⑦ 目先の高校受験ではなくその先の大学受験を見据える
近年は、全日制高校にこだわらなくても、少なくとも東京などの都市部においては、単位制・通信制高校、そして通信制高校の通学型サポート校、都立の三部・四部定時制高校、チャレンジスクールなど、中学時代に長期欠席によるブランクのある生徒でも比較的に無理なく通学できる高校が増えてきています。
こうした多様かつゆるやかな進路選択を考えることで、焦らずにじっくりとうつ病の治療・休養に専念することができるようになりますし、目先の高校受験にとらわれるのではなく、あくまでも将来の大学受験までに間に合えばいいという、ゆったりとしたスタンスも必要です。
うつ病が回復したばかりの状態で、いきなり短期間での詰め込みで受験勉強を行うことは、再発リスクを増大させますし、再びひきこもりへと戻ってしまうことは少なくありません。そうしたリスクを回避するためにも、進路選択にはある程度の余裕と長期的なスタンスが必要になってくるのです。
⑧ 高校入学後の通学シュミレーションについて
学校見学や個別説明会では、通学距離や交通手段を実際に確認してみることが大切です。実際に、自宅から高校まで行ってみて、毎日通学できそうか、あるいは週にどれぐらいの頻度(週1~3)であれば通学できそうかを、シュミレーションしてみることが必要なのです。そして、通学時間や交通機関を利用してみて、どの程度の負荷かがかかるかを確認しておかねばなりません。
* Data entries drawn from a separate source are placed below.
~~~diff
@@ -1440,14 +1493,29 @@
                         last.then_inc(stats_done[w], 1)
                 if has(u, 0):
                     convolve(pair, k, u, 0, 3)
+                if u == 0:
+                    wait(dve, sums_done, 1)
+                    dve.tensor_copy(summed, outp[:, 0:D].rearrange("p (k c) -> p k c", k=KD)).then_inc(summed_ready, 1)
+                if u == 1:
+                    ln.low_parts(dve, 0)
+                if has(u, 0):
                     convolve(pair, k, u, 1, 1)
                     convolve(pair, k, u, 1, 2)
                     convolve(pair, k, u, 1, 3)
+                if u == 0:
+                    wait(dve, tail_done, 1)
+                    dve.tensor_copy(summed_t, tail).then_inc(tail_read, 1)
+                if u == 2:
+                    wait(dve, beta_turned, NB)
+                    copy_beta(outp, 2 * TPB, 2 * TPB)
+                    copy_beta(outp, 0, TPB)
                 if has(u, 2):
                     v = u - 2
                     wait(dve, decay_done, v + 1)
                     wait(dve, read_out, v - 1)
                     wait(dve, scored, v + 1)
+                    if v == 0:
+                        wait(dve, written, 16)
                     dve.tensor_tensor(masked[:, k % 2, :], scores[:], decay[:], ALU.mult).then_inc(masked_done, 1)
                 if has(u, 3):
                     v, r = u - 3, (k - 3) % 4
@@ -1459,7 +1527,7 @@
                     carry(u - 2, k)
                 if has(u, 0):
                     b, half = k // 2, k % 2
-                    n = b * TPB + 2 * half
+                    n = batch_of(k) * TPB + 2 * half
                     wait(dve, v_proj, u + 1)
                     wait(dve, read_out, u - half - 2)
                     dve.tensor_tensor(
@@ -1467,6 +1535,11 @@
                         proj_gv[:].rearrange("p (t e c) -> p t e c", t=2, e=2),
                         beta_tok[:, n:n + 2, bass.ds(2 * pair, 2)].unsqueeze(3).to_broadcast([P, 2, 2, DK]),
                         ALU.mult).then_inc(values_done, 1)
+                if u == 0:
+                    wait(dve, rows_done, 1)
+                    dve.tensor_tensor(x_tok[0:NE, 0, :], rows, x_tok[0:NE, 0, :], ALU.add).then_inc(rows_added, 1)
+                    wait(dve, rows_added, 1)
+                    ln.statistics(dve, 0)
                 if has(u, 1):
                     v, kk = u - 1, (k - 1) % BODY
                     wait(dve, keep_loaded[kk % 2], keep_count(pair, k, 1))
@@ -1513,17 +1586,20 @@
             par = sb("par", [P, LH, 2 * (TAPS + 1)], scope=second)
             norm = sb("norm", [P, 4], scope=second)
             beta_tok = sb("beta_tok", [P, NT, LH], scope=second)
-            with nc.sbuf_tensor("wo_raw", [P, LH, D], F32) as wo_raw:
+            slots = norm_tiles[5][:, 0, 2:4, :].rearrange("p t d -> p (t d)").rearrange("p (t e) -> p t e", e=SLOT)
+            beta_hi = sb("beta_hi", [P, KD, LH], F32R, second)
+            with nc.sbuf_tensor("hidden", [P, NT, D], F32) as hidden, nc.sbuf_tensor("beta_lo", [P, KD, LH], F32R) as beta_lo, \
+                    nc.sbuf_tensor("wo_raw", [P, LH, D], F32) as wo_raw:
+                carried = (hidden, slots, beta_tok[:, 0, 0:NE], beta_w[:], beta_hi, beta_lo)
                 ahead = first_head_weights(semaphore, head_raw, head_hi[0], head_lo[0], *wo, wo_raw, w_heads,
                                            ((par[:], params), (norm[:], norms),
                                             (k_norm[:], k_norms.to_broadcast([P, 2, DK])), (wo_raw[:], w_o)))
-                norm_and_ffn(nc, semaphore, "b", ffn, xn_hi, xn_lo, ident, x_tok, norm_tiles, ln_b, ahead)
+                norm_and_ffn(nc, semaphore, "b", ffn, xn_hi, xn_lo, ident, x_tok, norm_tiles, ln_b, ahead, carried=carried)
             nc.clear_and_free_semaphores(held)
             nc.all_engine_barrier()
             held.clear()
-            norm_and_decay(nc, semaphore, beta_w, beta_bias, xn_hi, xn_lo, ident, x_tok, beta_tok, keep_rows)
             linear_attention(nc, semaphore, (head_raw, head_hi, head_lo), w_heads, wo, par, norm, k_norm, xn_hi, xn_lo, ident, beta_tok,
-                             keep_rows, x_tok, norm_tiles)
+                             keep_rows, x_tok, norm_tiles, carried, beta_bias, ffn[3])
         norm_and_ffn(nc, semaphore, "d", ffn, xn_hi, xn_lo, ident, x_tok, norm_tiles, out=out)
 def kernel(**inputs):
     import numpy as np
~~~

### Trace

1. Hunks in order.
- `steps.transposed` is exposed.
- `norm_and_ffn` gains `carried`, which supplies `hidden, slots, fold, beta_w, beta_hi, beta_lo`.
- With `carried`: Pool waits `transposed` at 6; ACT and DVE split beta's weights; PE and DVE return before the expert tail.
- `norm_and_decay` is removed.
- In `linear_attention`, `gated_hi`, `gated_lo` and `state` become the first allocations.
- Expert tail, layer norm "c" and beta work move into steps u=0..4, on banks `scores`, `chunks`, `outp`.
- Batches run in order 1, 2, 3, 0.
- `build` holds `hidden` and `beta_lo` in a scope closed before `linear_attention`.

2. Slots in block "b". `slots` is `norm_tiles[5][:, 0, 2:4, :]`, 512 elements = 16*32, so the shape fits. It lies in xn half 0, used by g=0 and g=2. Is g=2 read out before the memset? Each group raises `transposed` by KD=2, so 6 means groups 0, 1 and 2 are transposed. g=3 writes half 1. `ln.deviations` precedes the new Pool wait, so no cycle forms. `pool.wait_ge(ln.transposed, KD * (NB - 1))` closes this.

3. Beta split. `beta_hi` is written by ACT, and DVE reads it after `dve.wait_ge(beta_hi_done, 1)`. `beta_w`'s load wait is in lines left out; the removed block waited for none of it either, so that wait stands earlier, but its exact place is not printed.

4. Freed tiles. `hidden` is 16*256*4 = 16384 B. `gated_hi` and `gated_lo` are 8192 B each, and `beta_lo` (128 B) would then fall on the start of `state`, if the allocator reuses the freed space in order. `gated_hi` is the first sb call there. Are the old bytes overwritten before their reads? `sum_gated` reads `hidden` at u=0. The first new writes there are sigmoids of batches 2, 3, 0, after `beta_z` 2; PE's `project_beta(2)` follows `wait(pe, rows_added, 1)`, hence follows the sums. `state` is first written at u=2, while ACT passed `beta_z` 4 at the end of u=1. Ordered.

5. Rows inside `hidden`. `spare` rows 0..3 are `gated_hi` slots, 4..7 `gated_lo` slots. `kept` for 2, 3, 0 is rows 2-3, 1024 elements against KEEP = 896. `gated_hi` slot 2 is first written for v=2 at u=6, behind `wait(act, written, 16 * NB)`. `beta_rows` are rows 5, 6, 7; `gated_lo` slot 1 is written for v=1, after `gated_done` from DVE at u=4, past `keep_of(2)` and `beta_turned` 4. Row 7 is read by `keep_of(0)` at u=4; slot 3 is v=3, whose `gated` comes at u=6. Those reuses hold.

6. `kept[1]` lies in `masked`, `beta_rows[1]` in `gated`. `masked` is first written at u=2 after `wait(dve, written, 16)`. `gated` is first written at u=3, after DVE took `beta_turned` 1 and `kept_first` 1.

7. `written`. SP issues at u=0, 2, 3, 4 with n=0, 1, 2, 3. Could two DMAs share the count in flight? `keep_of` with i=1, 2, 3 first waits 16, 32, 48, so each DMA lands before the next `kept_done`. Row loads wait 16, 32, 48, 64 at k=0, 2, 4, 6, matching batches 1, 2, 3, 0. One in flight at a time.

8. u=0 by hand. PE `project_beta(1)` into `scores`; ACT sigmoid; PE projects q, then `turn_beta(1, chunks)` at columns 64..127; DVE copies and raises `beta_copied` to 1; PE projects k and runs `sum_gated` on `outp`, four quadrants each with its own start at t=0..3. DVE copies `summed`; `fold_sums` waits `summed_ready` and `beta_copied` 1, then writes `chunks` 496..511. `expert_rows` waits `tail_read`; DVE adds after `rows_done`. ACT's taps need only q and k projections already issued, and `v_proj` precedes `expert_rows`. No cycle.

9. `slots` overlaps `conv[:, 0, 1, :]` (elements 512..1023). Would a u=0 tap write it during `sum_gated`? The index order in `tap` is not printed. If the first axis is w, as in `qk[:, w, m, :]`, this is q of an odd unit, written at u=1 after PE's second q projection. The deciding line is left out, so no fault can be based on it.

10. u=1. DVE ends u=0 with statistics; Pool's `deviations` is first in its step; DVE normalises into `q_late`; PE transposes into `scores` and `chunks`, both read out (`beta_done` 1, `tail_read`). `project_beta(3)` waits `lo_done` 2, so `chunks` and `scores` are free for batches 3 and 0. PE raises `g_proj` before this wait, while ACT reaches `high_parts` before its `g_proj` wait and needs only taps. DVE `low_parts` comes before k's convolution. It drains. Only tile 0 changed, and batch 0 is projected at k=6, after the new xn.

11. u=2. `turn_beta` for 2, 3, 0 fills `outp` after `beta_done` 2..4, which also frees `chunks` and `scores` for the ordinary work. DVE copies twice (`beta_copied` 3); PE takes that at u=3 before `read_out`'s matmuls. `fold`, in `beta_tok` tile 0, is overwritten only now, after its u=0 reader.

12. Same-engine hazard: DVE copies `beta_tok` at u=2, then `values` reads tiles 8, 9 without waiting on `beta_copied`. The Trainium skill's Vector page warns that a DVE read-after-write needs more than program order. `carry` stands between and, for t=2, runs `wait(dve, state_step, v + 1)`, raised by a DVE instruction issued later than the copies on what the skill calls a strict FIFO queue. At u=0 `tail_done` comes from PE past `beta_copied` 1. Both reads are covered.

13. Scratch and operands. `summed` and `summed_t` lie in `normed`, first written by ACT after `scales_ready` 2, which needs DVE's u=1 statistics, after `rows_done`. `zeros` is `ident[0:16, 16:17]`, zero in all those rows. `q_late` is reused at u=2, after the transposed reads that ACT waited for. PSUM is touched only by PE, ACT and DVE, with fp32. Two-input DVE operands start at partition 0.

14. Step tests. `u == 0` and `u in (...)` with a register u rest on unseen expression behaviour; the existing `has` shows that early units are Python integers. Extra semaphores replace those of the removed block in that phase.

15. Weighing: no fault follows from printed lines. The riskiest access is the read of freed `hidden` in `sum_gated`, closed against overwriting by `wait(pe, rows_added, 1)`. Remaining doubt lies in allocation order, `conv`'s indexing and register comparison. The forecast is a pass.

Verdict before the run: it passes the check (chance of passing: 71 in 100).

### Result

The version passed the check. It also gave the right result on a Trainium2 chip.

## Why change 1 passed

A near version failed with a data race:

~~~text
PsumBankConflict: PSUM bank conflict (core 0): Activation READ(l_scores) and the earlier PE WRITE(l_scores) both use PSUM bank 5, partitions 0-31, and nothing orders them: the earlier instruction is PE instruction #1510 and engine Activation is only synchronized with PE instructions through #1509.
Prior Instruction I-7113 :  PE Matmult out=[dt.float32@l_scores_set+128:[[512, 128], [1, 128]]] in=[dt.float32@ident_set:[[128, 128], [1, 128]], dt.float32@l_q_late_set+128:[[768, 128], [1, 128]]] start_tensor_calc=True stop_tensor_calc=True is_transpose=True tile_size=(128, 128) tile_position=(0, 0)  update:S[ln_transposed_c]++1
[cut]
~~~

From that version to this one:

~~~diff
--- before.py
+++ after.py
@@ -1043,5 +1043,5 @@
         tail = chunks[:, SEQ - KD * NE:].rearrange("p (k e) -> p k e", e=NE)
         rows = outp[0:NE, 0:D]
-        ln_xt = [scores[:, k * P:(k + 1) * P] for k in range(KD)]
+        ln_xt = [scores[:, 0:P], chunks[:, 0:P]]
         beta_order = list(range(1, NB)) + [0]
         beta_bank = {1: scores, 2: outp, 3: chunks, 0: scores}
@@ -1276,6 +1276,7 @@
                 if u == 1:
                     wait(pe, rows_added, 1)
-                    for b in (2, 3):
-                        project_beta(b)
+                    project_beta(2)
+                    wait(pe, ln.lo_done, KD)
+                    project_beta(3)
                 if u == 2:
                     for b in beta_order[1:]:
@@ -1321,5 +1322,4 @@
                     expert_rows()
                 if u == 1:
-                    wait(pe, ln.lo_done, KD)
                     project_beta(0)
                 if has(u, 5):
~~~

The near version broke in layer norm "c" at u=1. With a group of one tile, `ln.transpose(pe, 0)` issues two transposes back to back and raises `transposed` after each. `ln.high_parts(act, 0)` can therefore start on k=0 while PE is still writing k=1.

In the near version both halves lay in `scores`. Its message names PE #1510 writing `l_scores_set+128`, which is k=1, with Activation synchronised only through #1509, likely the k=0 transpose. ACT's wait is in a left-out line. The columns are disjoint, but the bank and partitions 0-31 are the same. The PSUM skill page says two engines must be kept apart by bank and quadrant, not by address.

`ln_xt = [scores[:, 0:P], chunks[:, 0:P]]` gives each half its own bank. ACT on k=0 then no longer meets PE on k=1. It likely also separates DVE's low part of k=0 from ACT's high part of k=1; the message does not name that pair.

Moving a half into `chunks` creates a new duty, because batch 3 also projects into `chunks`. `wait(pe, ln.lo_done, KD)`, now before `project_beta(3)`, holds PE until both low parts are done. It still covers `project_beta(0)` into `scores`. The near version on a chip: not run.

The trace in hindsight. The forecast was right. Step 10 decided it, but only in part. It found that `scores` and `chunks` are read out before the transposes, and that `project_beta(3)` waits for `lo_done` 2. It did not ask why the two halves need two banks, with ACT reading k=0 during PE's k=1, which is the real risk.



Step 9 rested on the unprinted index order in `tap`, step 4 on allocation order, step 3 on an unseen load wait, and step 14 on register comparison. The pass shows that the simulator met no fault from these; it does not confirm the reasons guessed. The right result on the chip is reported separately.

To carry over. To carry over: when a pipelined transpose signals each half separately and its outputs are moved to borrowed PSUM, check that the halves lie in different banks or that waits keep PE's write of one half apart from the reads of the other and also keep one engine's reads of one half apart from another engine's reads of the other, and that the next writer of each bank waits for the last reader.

学校見学などの日は土曜日などに実施されることも多いので、入学後の通学を想定して、平日の始業時刻に間に合う時間帯に交通機関の混み具合や、通学時における自分の体力的な負担、高校の普段の雰囲気、在学生の日常の様子などを把握してくことも大切なことです。
高校には受かって入ることが目的はありません。そうではなくて、入学後に通学を続けることができ、学業に持続性を持たせることができるかどうかということの方がはるかに重要なのです。
高校に受かるための受験勉強による過度のストレスや、通学による体力・気力の疲弊で、高校入学後にうつ病を再発して通学できなくなり、その後症状が悪化して、不登校やひきこもりが固定化・常態化してしまうようなことがあれば、何の意味もありません。
その結果として、留年・中退という厳しい現実が突きつけられることになります。高校は、中学までの義務教育とは異なり、全員が進級・卒業できるわけではないからです。